Task to carry out:
Filter by the string "runs": return the lines of the material that contain it.

----

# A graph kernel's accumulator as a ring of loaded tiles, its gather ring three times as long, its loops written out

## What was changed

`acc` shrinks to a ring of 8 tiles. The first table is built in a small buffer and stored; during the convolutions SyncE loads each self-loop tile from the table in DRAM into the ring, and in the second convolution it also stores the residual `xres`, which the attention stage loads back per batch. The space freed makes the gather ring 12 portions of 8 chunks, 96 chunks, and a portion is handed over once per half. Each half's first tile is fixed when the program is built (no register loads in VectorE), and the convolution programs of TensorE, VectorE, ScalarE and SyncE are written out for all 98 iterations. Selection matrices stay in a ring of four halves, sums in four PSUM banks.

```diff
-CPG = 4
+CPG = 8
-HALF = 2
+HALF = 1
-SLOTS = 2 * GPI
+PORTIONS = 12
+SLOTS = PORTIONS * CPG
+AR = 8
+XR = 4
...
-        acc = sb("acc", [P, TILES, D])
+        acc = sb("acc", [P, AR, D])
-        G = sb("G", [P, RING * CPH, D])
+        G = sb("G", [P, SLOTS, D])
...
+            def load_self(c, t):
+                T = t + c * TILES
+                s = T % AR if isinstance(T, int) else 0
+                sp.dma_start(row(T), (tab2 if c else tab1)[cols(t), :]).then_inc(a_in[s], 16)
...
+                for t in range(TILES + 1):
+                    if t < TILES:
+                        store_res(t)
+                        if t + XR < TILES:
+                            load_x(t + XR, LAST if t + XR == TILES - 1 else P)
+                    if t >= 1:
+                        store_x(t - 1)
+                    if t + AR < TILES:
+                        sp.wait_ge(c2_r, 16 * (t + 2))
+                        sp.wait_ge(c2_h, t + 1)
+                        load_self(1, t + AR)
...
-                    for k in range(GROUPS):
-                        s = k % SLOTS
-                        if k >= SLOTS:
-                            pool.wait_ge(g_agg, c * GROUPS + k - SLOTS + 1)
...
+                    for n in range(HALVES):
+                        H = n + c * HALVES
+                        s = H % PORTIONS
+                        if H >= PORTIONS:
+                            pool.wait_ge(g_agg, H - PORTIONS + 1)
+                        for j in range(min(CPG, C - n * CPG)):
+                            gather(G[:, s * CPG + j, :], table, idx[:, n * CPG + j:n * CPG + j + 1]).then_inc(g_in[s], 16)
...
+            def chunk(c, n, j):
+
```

----

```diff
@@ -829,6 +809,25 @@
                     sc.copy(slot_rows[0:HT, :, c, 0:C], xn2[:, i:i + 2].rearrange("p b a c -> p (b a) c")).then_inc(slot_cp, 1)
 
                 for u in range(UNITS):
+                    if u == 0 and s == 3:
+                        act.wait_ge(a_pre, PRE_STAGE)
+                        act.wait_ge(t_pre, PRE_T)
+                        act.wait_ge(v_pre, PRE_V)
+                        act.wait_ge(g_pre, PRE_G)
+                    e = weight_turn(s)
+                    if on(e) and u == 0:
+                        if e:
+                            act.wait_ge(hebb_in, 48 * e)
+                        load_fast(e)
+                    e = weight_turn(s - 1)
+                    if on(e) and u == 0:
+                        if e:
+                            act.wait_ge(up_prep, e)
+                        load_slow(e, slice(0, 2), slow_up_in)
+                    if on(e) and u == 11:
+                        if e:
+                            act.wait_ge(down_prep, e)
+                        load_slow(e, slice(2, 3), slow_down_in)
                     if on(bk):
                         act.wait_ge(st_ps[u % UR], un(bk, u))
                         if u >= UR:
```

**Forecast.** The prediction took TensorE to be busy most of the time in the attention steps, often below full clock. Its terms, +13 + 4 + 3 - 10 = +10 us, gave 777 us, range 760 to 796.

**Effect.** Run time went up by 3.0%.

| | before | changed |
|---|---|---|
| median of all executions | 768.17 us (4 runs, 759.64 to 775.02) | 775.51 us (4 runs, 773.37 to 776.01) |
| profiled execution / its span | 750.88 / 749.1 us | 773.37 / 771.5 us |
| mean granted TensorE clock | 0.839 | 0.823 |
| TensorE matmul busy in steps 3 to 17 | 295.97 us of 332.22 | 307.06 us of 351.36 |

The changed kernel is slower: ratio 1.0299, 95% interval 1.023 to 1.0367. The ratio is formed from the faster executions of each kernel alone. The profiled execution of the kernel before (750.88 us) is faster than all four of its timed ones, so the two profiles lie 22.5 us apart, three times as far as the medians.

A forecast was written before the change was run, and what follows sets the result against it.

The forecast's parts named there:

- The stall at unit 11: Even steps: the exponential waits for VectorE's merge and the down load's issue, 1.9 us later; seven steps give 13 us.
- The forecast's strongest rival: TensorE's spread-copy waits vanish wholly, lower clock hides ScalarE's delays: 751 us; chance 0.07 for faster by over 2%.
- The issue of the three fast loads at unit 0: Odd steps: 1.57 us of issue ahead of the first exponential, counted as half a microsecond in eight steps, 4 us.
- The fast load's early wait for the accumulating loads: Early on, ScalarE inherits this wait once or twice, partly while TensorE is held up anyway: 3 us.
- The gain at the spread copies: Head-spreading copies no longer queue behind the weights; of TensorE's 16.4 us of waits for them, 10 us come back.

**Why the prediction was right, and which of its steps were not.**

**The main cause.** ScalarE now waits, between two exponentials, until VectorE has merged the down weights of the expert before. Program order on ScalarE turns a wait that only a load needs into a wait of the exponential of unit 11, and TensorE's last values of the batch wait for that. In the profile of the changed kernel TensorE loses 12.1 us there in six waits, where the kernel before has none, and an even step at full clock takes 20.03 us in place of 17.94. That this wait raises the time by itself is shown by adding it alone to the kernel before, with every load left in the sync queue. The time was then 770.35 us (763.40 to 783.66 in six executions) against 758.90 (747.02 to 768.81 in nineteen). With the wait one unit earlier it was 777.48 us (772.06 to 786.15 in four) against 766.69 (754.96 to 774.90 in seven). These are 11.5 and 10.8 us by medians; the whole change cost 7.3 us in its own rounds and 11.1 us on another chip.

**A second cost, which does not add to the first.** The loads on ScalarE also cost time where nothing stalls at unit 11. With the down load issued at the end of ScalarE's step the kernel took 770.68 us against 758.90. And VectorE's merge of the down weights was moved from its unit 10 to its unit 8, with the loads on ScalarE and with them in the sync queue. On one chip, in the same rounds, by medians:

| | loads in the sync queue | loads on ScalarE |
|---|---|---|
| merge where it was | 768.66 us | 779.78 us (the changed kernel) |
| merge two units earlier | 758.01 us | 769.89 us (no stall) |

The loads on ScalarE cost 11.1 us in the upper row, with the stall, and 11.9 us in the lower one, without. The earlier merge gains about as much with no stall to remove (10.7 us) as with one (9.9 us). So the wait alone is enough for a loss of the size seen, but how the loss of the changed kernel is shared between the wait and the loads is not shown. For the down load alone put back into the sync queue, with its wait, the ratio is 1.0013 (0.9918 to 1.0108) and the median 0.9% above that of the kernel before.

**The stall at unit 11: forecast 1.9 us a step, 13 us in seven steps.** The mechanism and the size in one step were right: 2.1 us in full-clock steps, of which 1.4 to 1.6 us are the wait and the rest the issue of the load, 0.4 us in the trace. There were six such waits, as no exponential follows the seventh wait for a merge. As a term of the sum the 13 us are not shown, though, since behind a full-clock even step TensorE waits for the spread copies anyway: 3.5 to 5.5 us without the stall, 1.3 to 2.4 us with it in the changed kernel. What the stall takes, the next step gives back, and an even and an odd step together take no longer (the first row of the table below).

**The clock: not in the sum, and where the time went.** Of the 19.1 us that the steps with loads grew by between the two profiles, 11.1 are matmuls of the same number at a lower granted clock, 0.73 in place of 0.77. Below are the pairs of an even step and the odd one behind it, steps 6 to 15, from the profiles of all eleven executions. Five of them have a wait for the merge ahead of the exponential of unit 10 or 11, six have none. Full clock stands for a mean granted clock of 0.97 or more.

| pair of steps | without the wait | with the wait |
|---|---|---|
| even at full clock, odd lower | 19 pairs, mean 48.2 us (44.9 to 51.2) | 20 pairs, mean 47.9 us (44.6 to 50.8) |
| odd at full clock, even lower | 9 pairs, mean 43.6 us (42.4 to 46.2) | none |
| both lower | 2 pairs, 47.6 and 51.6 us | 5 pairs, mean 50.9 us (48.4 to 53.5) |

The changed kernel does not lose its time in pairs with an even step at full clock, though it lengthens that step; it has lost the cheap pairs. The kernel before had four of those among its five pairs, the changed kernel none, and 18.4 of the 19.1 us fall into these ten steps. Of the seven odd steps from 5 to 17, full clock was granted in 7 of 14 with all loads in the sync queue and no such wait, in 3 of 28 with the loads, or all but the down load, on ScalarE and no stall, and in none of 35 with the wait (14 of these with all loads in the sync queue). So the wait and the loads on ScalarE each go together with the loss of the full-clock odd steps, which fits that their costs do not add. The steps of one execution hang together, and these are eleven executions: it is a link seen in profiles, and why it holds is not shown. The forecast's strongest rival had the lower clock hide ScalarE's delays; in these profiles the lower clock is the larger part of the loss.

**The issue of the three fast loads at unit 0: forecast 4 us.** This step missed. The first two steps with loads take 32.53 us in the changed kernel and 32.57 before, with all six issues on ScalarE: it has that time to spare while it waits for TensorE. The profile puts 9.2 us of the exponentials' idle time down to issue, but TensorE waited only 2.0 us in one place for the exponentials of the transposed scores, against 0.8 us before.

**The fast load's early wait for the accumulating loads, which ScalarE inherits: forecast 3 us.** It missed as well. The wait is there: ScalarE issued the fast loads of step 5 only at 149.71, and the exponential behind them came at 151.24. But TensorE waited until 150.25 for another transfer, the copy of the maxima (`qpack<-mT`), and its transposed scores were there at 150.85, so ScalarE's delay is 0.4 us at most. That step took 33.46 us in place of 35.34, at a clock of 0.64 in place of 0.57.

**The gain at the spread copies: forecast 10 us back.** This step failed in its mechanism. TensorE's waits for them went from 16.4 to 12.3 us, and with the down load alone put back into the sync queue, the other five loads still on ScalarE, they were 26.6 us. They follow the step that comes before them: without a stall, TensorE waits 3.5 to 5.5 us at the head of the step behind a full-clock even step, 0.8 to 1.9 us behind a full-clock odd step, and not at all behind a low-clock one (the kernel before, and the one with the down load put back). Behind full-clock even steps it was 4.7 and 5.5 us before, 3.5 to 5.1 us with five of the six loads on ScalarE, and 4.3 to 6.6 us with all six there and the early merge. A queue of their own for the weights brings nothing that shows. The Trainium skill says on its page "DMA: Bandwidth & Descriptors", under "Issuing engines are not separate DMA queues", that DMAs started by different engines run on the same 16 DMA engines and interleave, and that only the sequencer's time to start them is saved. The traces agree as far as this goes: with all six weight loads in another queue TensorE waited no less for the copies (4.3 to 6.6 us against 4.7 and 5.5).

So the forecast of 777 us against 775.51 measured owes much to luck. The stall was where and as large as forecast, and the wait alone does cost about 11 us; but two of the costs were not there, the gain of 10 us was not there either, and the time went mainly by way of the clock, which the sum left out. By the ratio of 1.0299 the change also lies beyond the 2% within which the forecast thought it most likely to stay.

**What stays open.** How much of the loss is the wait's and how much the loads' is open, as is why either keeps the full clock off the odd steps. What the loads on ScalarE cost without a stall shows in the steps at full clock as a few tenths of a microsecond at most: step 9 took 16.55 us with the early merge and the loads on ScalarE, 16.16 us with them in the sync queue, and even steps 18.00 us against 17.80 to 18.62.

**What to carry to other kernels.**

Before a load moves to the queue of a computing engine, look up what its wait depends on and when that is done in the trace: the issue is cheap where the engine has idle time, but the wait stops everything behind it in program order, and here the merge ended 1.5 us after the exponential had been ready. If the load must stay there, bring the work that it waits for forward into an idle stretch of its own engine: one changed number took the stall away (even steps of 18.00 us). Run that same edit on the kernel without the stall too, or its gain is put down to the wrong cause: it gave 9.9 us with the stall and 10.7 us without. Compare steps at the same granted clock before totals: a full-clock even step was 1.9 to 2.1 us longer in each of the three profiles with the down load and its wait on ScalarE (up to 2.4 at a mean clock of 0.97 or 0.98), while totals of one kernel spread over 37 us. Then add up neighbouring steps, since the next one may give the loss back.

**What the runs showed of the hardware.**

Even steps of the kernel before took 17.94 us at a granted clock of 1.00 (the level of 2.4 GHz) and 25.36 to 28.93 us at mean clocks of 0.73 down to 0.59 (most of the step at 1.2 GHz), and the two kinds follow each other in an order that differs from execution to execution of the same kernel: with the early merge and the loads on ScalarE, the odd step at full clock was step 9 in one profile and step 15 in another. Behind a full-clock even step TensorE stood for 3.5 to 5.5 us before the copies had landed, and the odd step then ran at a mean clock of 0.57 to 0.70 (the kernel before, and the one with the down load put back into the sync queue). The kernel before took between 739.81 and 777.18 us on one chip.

----

Task response:
| median of all executions | 768.17 us (4 runs, 759.64 to 775.02) | 775.51 us (4 runs, 773.37 to 776.01) |
**What the runs showed of the hardware.**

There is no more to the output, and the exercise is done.